AP Photo / Koji Sasahara, Pool

 アジアに親しい友人が少ない日本の安倍首相は、あらゆる機会(新天皇の即位さえも)を利用して、トランプ大統領のご機嫌取りをしているようにみえる。
 
 日米両国による19日の発表によると、安倍首相はトランプ大統領との会談、ファーストレディの誕生祝いのためにワシントンDCを急ぎ訪問する。その後、新天皇即位後の初の国賓として大統領を迎えようとしている。

 また、トランプ大統領夫妻は、皇太子さまが即位されてから数週間後の5月末に日本を公式訪問するという。85歳になられる天皇陛下は4月30日に退位されて30年に及ぶ治世を終える。
 
 新天皇即位後の初の国賓としてトランプ大統領を迎えることが「日米の揺るぎない関係を象徴する」ものになるだろうと菅官房長官は述べている。

 日本の外交当局では、大統領が5月26日の大相撲千秋楽を観覧できるよう調整を進めており、大統領から優勝力士に賜杯が贈られることになる。日本の政府高官やメディアの報道によると、大統領は横須賀基地も訪れ、戦後初の空母として日本に再配備が予定されている駆逐艦を見学するほか、安倍首相と一緒にゴルフをプレーする可能性もある。

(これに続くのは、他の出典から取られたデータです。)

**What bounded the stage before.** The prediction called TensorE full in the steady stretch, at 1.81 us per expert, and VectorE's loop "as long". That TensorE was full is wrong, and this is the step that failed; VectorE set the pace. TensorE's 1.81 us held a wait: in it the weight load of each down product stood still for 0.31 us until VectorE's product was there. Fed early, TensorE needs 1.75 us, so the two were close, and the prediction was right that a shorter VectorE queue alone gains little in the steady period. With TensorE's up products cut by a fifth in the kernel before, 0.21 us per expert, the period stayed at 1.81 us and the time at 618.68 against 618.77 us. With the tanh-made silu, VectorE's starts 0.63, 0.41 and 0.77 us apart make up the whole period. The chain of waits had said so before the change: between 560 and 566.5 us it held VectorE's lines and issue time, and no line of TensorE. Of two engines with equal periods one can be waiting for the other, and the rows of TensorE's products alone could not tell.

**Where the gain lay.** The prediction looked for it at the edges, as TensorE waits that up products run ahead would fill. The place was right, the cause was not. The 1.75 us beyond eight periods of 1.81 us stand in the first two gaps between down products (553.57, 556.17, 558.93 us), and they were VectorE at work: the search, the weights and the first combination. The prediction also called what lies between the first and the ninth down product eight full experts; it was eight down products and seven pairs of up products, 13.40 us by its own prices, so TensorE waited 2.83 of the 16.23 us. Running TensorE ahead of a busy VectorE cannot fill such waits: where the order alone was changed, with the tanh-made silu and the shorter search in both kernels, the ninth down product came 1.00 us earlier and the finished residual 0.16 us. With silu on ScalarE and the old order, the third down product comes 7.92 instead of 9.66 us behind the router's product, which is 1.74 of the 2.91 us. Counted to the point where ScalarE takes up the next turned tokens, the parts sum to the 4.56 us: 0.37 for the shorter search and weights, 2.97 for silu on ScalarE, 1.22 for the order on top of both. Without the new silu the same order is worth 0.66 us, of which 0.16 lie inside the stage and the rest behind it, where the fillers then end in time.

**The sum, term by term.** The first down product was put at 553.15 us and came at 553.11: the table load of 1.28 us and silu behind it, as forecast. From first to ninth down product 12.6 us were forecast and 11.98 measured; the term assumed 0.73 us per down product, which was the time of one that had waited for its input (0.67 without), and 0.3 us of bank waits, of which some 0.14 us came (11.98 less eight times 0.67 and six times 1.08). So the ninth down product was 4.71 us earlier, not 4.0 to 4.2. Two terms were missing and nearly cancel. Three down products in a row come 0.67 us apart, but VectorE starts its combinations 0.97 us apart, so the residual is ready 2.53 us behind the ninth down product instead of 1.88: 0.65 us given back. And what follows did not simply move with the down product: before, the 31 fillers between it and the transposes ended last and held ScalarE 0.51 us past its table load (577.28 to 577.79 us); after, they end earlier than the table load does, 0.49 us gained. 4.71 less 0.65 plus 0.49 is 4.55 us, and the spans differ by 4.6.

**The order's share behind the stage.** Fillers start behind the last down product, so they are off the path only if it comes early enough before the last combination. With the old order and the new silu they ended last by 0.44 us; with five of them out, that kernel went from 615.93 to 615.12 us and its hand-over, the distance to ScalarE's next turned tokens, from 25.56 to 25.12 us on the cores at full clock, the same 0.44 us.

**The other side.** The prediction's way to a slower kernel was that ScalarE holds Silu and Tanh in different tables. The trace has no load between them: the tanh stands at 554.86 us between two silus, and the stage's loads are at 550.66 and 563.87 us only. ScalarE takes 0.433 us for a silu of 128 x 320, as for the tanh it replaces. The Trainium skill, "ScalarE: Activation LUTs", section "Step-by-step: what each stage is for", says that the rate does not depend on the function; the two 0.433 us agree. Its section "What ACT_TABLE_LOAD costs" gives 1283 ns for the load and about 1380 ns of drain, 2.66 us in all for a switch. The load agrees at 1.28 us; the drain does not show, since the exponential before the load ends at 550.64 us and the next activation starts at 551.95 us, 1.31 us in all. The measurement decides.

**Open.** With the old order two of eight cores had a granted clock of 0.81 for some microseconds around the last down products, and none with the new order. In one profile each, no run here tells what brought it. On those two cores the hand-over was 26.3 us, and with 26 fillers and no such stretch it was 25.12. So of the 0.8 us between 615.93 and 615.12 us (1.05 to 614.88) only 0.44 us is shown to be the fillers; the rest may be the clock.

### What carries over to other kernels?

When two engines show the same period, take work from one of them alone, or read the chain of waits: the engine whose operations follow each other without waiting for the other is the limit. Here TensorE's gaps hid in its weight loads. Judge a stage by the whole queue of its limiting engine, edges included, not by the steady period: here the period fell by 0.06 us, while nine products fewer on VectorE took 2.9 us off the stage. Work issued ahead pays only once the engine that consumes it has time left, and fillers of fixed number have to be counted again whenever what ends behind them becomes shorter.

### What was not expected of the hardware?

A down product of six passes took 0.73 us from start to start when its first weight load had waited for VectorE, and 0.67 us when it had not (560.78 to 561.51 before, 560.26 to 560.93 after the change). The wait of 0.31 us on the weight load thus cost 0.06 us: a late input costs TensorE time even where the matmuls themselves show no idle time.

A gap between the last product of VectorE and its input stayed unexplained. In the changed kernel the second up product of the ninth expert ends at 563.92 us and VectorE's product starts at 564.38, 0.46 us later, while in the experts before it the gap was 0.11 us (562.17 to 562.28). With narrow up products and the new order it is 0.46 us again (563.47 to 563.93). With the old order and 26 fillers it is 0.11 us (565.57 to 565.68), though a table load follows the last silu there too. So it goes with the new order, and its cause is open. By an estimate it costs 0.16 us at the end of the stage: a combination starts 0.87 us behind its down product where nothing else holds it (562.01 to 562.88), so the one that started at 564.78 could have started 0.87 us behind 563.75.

 専門家は、安倍首相はあらゆる機会を活用してトランプ大統領のご機嫌取りをしていると言う。他国のリーダーたちが貿易その他の問題で大統領の機嫌を損ねているのとは異なり、日本が標的にならないようにしているのだ。

「日本のどの政権であっても、一対一のやり取りでアメリカとこの上ない良好な関係を構築すること以外、選択肢はないだろう」と国際基督教大学で政治・国際関係学の教授を務めるスティーブン・ナギ氏は語る。「新天皇に初めて会う国賓がトランプ氏であることが、それを物語っていると思う」と言う。

 日本では、戦争の歴史と領土問題をめぐって、隣国の韓国および中国との緊張関係がいまだに続いている。

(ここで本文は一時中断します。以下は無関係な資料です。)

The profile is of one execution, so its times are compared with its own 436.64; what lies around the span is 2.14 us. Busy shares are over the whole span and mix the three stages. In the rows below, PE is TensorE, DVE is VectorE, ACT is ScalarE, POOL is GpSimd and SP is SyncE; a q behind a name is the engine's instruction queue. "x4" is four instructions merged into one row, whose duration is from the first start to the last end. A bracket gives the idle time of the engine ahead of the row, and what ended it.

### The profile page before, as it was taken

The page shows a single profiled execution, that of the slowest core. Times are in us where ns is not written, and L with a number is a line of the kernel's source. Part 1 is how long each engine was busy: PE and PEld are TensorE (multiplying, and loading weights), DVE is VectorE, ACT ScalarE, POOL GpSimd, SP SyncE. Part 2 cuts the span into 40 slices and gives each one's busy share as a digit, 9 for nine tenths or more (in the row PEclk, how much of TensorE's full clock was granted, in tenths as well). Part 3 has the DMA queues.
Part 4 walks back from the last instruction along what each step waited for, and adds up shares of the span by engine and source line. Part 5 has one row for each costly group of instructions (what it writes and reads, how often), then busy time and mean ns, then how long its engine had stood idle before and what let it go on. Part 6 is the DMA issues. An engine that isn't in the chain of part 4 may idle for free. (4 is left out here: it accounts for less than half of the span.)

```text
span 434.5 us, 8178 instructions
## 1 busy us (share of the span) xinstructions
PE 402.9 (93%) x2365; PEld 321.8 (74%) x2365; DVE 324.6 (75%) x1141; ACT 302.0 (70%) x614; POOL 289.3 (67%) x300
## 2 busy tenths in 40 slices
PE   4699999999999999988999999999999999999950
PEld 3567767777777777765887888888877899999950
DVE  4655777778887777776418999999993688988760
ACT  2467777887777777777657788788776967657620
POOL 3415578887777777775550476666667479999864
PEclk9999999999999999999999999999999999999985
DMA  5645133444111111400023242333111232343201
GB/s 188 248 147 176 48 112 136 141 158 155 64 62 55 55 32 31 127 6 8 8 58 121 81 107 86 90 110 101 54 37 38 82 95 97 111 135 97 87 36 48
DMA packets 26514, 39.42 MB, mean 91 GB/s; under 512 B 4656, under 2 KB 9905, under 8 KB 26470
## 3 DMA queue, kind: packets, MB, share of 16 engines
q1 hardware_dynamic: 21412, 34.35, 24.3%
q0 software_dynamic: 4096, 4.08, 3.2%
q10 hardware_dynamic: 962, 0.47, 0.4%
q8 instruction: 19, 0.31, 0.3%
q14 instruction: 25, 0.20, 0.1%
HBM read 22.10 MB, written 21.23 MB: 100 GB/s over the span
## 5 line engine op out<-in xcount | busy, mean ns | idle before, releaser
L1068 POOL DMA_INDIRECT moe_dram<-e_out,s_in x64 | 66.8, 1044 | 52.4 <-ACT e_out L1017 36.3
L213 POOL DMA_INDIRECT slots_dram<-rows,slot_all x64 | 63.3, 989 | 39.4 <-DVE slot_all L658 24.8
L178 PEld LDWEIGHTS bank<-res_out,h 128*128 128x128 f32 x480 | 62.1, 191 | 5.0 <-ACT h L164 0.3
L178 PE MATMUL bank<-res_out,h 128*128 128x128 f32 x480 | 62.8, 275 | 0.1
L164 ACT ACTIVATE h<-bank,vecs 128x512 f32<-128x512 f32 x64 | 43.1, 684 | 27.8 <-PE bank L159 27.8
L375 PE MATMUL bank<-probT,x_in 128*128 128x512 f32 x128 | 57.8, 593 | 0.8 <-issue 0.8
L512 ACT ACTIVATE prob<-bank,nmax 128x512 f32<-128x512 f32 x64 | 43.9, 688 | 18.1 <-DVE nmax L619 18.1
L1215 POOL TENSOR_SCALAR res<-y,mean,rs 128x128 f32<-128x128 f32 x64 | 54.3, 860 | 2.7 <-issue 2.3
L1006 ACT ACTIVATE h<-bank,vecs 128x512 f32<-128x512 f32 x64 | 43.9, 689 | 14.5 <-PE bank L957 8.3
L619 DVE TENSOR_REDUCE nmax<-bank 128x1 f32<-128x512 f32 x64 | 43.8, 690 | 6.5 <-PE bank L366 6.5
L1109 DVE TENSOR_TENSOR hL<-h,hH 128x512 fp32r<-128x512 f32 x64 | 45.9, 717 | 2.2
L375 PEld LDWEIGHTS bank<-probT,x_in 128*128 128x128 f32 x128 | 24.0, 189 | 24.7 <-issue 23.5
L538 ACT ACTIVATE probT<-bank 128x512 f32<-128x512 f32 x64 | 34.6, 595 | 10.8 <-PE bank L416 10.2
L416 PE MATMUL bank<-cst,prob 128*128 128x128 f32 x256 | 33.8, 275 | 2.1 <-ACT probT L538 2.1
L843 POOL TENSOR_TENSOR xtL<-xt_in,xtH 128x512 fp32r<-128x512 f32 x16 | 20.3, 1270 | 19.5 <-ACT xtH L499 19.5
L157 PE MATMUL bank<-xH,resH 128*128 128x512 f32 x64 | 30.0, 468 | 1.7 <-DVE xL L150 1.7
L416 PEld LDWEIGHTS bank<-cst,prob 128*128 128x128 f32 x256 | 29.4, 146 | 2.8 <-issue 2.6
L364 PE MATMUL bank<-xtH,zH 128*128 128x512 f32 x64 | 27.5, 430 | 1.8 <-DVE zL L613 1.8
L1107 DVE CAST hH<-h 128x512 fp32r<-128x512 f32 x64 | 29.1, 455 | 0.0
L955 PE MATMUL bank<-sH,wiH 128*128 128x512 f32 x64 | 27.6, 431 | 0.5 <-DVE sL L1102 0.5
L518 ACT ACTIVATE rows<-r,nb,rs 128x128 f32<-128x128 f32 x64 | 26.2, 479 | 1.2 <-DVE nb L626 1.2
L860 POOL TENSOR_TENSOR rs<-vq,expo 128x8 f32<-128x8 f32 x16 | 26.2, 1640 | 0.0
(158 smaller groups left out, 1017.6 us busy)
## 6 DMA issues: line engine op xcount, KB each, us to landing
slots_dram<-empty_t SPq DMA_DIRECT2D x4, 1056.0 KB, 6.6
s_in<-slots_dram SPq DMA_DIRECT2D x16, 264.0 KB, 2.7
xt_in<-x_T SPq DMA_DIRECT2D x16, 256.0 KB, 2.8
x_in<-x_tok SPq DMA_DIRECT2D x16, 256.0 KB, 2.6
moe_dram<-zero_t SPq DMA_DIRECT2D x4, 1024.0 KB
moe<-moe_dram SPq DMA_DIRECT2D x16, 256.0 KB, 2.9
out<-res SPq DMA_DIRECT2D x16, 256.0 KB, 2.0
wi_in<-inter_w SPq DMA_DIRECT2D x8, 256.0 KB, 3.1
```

 トランプ大統領は2月、北朝鮮を非核化する取り組みで安倍首相が自分をノーベル平和賞に推薦してくれたと発言している。首相自身はこれを否定しなかったため、野党議員からはトランプ大統領を喜ばせようとする首相の言動には困りものだと非難された。

 アメリカの指導者に対する批判を入念に回避することで、安倍首相はトランプ政権と概ね良好な関係を保ってきた。「日本に対する批判を耳にすることがまったくない。これは安倍政権に特徴的なことだ」とナギ教授は話している。「問題の引き金となるようなトランプ大統領への攻撃をしないことが、うまくいっている理由なのだろう」と言う。

 安倍首相は、外交上の慣例であった正式な就任を待つことすらせずに、2016年11月の大統領選挙で勝利したトランプ氏と初めて会談したリーダーとなった。また、特別にゴルフのドライバーを贈っていた。

 青山学院大学で国際問題の教授を務め、日米関係の専門家でもある会田弘継氏によると、トランプ大統領は貿易問題において日本に強硬姿勢で臨み、貿易不均衡を改善するために多くの要求を突きつけたため、日米関係は弱体化しているとみられた。そこで、安倍首相は天皇即位という絶好の機会を見逃さなかった。

「首相にとって、新天皇との会見で5月にトランプ大統領を招待するのは、大統領をいかに重視しているかを示すこの上ない機会であるほか、世界に向け両者の関係を示すことにもなる」と会田教授は話している。

 天皇の会見相手を選定できるというメッセージを発信することで、首相は新天皇に対する政治的な影響力を示すことになるかもしれない。ところが、トランプ政権とロシアとの関係をめぐる疑惑の調査が続いている最中に、大統領を選ぶことで新天皇のイメージに傷がついてしまう可能性があるとも教授は話している。

 新天皇即位というあわただしい時期を目前に控えた4月26~27日に、安倍首相は訪米する。おもに経済と貿易について話し合いをするG20サミットが6月に大阪で開催されることから、首相と大統領は3ヶ月連続で顔を合わせることになる。

 ホワイトハウスは19日、両首脳が今月の会談で北朝鮮の核軍縮、貿易その他の問題について話し合う予定だとコメントしている。ホワイトハウスでの会談後、首相夫妻は米ファーストレディの49回目の誕生日を祝うために開かれる大統領夫妻との非公式の夕食会に参加する。これまで同様、その翌日にはワシントン郊外でともにゴルフをプレーするとみられている。